Exercises to Lose Belly FatYou also need to eat well. If your eating undermines your exercises, you’ll find losing belly fat even more frustrating. Monounsaturated fats are a great addition to your diet (avocados, dark chocolate, olive oil, and some others) for helping you lose belly fat and you’ll want to eat fewer carbs and sugars and more proteins and vegetables. Limiting beer, wine, soda, and other calorie laden beverages will help, as well.

  • Squats – Squats can help you sculpt your lower body and can be done anywhere and without exercise equipment.
  • Cycling – Riding a bike is great for your lower body. You can also do air cycling to help you benefit from cycling while at home. It’s great for the lower belly.
  • Hula Hooping – Hula hooping is a great exercise to lose belly fat, especially in the obliques. Don’t worry if you keep dropping it, just keep practicing. You can find great hula hooping exercises on the Wii Fit gaming device, as well, that counts your revolutions without you having to have a hula hoop.
  • Resistance and Strength Training – Will help you burn fat all over. Resistance bands are inexpensive and you can start this with hand weights as well as using your own weight as resistance with push ups or chin ups.
  • Twists – Twisting exercises are great exercises to help you get rid of belly fat.
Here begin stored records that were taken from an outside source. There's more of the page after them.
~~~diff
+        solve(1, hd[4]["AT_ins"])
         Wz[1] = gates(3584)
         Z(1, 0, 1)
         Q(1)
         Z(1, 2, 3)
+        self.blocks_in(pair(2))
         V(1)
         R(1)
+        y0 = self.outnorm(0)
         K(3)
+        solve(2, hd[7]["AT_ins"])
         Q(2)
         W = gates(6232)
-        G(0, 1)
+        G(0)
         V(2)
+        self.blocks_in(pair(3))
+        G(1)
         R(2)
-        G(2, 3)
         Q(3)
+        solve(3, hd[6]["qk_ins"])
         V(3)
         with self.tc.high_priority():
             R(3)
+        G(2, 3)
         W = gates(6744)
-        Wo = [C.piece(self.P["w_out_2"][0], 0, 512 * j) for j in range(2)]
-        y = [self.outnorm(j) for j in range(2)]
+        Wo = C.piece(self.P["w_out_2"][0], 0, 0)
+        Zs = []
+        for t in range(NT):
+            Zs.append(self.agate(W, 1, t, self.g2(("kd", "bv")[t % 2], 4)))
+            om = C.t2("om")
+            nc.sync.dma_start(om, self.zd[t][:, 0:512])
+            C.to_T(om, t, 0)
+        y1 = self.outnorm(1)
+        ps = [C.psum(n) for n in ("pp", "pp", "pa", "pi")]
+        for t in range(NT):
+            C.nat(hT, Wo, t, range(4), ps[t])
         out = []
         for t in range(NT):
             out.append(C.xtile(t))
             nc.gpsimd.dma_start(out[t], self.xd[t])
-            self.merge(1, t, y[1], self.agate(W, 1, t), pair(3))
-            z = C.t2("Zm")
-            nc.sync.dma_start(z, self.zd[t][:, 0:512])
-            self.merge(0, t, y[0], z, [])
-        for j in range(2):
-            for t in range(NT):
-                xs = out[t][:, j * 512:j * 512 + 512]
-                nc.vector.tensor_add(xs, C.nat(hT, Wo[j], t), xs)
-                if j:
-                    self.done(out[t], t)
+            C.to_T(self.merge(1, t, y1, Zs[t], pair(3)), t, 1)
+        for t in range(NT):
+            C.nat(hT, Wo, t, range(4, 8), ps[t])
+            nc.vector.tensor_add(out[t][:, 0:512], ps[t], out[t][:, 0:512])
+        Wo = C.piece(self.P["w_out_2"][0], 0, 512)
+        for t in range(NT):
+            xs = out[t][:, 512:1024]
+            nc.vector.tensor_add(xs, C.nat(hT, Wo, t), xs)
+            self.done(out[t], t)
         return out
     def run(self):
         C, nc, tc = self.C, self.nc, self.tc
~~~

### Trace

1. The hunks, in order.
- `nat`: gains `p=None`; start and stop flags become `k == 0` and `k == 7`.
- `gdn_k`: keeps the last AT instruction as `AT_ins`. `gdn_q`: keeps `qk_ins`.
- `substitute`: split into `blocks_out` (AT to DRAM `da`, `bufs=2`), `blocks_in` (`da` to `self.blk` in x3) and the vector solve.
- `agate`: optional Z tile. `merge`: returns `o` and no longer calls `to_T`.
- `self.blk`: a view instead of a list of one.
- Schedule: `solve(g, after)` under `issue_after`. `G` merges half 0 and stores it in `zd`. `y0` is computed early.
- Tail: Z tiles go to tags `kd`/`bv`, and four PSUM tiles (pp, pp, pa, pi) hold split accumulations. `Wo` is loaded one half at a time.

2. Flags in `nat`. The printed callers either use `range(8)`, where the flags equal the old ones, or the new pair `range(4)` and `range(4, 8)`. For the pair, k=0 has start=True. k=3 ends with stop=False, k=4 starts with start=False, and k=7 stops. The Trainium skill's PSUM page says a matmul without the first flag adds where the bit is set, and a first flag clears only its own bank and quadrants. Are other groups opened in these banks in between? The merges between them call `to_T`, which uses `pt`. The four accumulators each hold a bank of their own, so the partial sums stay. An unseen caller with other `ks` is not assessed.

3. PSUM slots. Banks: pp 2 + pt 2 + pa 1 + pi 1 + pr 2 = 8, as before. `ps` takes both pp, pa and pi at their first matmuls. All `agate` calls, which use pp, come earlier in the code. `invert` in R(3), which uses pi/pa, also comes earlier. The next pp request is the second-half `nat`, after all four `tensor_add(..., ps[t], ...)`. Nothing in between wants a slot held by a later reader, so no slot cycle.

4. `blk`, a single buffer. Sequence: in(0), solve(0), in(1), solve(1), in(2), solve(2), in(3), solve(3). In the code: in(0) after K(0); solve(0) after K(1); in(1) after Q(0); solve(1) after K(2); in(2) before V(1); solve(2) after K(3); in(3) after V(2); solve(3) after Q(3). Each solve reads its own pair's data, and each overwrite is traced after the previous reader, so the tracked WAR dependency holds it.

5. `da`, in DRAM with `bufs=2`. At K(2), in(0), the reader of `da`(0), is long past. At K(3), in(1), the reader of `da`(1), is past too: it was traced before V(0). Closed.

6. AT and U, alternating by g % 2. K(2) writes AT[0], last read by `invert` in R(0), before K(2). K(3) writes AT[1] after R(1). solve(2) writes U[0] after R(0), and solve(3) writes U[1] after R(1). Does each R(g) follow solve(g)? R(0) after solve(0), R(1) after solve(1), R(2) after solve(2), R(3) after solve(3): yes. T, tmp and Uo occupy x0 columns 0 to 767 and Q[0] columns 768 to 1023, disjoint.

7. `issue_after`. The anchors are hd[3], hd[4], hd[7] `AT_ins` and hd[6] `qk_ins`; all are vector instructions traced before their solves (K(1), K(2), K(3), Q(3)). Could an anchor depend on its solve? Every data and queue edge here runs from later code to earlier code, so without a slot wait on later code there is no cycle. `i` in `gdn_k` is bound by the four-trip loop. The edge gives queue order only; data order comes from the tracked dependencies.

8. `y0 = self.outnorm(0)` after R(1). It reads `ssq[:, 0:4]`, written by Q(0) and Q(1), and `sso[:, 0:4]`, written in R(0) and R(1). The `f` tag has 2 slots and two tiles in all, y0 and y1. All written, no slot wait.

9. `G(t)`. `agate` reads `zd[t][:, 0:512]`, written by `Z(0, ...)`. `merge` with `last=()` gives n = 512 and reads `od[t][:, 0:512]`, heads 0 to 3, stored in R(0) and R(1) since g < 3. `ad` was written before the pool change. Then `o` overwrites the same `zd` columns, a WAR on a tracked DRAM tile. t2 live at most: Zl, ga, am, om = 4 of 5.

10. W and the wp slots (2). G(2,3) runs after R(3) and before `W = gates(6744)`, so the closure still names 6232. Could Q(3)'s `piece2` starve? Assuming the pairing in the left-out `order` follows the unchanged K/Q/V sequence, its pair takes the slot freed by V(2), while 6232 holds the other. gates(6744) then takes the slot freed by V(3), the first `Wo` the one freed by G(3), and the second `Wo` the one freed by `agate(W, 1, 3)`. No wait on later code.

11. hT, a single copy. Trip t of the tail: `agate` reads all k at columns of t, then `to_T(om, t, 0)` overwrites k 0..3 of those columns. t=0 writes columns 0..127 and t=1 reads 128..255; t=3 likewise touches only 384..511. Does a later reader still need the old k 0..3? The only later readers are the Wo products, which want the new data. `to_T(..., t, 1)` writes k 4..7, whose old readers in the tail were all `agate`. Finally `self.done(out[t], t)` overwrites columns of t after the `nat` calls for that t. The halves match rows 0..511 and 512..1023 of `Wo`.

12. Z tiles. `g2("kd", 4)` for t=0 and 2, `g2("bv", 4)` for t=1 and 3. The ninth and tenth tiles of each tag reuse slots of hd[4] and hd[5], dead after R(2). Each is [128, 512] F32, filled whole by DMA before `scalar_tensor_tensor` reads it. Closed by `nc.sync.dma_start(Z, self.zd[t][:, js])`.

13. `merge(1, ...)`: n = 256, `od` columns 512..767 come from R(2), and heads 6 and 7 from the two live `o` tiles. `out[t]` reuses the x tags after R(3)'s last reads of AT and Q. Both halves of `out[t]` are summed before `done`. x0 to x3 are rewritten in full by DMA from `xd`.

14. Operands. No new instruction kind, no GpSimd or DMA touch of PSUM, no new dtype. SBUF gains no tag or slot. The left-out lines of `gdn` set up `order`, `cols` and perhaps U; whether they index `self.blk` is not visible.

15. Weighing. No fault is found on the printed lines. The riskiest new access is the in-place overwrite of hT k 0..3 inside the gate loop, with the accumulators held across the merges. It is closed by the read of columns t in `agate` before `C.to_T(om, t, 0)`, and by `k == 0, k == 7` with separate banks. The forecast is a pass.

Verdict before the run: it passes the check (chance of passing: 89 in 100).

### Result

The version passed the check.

They can be part of aerobics or Pilates or dancing.
  • Exercises to Lose Belly FatDancing – Dancing is a fun cardio workout that can burn fat all over, including in the mid section. And dancing doesn’t feel like exercise as much as it feels like fun so it’s great for people who don’t find it easy to become a gym bunny.
  • Yoga – There are a number of types of yoga to choose from and yoga exercises can help you strengthen your body and improve your flexibility all over. Yoga, in conjunction with cardio could do good things for sculpting your mid section.
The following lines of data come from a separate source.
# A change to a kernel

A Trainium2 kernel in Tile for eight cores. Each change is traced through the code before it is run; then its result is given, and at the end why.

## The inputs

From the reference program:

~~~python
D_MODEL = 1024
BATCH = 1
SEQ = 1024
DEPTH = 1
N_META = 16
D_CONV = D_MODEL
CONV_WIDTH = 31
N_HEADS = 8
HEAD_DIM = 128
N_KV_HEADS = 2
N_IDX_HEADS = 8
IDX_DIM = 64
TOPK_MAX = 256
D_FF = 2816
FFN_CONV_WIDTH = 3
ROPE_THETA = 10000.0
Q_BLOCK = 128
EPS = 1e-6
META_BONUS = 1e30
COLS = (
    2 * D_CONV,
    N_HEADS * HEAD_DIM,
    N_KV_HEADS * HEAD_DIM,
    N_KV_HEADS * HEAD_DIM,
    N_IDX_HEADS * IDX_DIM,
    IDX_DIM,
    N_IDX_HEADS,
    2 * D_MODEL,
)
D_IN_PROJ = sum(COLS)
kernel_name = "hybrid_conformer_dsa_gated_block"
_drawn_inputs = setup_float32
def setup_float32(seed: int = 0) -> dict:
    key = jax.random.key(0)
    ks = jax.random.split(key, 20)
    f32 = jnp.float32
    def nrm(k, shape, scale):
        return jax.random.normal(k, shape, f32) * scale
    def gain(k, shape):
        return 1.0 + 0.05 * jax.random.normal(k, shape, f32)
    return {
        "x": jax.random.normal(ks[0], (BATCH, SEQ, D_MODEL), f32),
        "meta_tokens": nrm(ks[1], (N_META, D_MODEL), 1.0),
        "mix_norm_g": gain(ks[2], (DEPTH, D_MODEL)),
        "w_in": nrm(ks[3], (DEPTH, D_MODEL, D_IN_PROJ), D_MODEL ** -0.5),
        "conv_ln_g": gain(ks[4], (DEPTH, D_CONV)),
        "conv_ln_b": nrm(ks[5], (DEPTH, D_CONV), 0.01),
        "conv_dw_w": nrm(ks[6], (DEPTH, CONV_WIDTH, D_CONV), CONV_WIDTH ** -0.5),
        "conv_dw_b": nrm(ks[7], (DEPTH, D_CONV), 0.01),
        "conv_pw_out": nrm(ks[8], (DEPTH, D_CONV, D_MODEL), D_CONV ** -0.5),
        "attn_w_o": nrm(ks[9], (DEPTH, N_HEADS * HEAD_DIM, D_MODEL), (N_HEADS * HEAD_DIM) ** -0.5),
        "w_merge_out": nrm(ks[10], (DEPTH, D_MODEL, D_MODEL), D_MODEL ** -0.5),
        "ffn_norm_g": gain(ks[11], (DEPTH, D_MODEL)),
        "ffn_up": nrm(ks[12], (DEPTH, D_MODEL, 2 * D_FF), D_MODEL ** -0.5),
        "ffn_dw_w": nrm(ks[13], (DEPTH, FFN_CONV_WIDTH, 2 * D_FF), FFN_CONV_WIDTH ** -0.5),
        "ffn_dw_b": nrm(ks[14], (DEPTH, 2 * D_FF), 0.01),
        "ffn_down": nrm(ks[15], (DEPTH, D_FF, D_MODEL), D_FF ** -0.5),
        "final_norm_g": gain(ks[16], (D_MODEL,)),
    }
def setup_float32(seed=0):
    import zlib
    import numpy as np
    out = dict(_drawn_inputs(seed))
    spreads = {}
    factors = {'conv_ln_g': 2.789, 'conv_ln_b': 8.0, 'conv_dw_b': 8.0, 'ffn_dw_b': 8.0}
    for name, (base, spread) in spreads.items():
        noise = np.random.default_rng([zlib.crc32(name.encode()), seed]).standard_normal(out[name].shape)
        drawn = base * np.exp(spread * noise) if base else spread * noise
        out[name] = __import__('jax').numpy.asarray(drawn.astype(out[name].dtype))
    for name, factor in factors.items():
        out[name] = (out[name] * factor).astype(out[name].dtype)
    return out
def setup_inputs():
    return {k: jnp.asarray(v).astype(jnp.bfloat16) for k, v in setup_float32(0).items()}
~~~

  • Crunches – Good old fashion crunches can help build muscle so that as you lose belly fat you’ll have a better looking mid-section. There are various types of crunches that can target upper, lower, and oblique areas.
  • Sit Ups – Sit ups can also contribute to building muscles and strength in your mid-section.
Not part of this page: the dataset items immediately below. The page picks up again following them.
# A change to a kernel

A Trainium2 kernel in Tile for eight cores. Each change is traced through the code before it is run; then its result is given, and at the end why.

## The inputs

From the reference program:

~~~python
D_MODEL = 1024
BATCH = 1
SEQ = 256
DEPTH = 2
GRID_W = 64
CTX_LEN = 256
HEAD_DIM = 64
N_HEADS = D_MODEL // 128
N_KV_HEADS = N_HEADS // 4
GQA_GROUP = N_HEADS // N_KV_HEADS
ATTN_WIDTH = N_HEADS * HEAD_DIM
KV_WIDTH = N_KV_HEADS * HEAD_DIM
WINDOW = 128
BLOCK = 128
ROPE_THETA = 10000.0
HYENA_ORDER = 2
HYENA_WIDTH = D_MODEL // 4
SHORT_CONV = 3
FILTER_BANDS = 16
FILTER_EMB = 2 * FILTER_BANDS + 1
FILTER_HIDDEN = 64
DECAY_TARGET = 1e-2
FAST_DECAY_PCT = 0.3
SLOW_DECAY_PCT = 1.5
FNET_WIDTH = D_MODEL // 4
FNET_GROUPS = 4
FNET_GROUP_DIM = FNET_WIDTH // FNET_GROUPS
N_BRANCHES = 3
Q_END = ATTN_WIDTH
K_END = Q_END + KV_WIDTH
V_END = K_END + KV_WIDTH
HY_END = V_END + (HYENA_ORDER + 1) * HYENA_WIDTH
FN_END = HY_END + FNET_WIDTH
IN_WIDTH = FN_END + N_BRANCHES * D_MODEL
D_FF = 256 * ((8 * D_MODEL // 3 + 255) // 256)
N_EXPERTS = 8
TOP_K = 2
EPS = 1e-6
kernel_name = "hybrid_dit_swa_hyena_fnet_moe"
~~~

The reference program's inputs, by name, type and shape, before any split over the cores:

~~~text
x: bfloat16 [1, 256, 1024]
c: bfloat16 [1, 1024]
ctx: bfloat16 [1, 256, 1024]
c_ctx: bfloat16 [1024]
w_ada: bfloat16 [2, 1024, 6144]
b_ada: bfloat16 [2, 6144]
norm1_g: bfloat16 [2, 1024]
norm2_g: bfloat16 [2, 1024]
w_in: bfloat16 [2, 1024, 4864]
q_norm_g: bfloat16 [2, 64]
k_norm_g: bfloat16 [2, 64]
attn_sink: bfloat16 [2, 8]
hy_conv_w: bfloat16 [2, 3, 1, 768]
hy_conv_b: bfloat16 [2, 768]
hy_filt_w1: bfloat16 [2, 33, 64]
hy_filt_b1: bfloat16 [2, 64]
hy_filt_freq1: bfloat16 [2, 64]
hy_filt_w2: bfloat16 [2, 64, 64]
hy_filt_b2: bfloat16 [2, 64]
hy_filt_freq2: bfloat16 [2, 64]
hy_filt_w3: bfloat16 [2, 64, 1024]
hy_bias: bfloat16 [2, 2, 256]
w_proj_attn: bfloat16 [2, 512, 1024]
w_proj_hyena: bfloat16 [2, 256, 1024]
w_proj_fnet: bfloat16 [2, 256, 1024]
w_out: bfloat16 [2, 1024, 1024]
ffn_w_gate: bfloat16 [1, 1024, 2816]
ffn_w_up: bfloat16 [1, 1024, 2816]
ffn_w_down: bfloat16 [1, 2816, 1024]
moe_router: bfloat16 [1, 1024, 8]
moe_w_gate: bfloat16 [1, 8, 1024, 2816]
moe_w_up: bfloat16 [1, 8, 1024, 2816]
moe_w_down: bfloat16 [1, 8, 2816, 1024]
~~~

  • Pilates – There are a variety of great Pilates exercises that can help you with losing belly fat. The one hundred, the warm-up Pilates exercise helps you build strength in your core. There are a number of other Pilates exercises that help you build long and lean muscles throughout your body. Pilates will help you increase your ability for endurance with exercises to lose belly fat. After just a handful of Pilates workouts, you’ll feel a difference.
  • Another Tip – Try to reduce stress in your life. Stress can cause a belly fat increase!

Exercises to Lose Belly Fat will work, but the secret is to maintain discipline.

Belly fat can be stubborn but don’t give up. The above list is not exhaustive but can give you some ideas of how you can get the body you dream of.

With hard work and persistence, stubborn belly fat will go away.